**TASK ITEM:**
Of the lines in the data below, write out exactly those from the one holding "The forecast was" through the one holding "to 52.7 us.", both included.

**DATA EXCERPTS:**

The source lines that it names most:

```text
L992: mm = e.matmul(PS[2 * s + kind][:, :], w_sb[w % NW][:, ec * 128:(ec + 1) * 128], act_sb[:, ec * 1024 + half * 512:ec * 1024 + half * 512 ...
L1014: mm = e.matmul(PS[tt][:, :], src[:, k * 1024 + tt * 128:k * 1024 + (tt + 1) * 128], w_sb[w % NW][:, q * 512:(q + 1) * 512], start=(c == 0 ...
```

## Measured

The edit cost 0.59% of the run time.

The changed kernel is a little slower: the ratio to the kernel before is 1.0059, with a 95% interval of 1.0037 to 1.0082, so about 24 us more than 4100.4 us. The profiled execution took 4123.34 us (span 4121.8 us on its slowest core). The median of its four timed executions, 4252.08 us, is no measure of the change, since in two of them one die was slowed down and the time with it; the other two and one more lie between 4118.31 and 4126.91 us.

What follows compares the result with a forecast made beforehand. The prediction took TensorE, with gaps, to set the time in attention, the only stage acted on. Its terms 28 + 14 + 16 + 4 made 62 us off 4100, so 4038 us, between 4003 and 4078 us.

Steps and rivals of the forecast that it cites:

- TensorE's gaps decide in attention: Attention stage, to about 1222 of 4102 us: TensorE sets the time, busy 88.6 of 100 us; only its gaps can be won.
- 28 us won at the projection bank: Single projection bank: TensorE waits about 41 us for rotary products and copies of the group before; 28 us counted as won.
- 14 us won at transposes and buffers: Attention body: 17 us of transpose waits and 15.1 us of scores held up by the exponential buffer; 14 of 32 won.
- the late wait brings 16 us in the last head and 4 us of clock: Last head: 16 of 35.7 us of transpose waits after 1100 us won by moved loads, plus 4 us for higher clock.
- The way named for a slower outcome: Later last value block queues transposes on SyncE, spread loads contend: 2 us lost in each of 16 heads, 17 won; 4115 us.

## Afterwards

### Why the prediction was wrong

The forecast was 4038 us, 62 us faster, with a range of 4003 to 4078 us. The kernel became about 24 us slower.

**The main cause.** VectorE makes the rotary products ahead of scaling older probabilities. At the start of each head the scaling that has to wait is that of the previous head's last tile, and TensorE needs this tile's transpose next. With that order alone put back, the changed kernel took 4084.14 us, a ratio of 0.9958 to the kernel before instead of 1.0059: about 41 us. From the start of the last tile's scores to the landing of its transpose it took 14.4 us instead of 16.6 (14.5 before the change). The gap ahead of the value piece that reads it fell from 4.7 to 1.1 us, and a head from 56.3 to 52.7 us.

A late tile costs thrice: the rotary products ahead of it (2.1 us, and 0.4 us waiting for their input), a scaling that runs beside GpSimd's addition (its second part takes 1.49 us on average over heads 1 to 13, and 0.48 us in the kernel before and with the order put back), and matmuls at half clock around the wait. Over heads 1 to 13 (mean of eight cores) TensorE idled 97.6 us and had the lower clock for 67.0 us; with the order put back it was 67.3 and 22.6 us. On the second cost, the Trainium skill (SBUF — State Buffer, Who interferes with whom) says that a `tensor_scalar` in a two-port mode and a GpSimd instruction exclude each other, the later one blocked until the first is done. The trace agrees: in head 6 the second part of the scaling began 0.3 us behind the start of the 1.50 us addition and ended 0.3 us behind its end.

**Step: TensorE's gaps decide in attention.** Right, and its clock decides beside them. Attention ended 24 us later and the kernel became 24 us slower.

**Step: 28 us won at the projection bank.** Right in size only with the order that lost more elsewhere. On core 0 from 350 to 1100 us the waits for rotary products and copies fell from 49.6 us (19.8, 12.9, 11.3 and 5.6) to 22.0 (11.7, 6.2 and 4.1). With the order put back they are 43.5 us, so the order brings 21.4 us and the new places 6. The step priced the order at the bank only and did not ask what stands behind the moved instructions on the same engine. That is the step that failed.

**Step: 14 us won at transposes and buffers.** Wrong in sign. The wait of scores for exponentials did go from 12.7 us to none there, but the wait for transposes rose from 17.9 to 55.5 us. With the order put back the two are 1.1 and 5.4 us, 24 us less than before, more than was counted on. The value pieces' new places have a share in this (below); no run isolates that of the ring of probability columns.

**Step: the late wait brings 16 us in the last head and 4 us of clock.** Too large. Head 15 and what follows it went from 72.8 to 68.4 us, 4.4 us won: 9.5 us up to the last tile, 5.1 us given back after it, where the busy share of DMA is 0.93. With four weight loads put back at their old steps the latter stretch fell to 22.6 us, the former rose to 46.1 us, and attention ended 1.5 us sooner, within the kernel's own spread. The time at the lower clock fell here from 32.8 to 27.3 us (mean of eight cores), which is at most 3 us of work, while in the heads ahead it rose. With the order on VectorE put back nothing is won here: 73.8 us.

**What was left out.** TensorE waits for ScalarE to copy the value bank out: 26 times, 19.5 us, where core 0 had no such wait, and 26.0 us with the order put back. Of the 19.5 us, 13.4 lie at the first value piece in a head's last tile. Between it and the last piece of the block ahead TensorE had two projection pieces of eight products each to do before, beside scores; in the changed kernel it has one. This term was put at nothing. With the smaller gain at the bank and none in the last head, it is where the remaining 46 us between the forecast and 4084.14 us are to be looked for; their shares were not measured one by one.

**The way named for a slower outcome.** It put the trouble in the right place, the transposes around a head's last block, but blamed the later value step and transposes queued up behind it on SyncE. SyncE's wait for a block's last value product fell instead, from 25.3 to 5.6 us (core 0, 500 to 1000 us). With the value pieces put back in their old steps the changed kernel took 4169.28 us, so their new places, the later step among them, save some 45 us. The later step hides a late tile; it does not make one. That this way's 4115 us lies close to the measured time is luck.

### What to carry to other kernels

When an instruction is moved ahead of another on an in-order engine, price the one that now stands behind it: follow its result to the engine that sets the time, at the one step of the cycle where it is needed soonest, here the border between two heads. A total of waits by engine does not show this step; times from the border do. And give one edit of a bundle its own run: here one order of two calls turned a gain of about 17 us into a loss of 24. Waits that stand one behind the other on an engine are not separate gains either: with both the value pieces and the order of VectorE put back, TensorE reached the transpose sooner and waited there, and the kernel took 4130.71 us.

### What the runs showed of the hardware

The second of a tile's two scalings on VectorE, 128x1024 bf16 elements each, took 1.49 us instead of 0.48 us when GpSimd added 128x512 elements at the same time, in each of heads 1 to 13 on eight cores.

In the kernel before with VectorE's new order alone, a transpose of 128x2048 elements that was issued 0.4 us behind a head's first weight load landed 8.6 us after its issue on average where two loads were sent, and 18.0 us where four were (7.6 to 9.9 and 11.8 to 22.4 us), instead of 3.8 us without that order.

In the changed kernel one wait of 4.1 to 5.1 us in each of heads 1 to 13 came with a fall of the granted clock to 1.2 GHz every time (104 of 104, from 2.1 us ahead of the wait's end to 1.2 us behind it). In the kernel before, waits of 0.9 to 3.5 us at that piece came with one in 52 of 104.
--
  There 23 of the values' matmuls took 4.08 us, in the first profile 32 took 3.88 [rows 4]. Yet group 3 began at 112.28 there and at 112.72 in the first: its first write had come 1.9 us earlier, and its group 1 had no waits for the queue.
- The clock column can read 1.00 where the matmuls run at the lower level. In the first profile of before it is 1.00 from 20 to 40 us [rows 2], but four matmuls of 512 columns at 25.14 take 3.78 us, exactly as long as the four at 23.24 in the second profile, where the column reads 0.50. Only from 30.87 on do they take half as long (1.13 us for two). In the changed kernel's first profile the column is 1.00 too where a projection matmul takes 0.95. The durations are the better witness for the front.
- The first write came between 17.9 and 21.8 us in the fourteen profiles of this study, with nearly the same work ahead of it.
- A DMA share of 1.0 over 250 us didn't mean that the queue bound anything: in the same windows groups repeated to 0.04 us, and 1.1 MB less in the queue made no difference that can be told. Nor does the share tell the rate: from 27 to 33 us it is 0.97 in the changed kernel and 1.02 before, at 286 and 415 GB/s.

**WRITTEN ANSWER:**
The forecast was 4038 us, 62 us faster, with a range of 4003 to 4078 us. The kernel became about 24 us slower.

**The main cause.** VectorE makes the rotary products ahead of scaling older probabilities. At the start of each head the scaling that has to wait is that of the previous head's last tile, and TensorE needs this tile's transpose next. With that order alone put back, the changed kernel took 4084.14 us, a ratio of 0.9958 to the kernel before instead of 1.0059: about 41 us. From the start of the last tile's scores to the landing of its transpose it took 14.4 us instead of 16.6 (14.5 before the change). The gap ahead of the value piece that reads it fell from 4.7 to 1.1 us, and a head from 56.3 to 52.7 us.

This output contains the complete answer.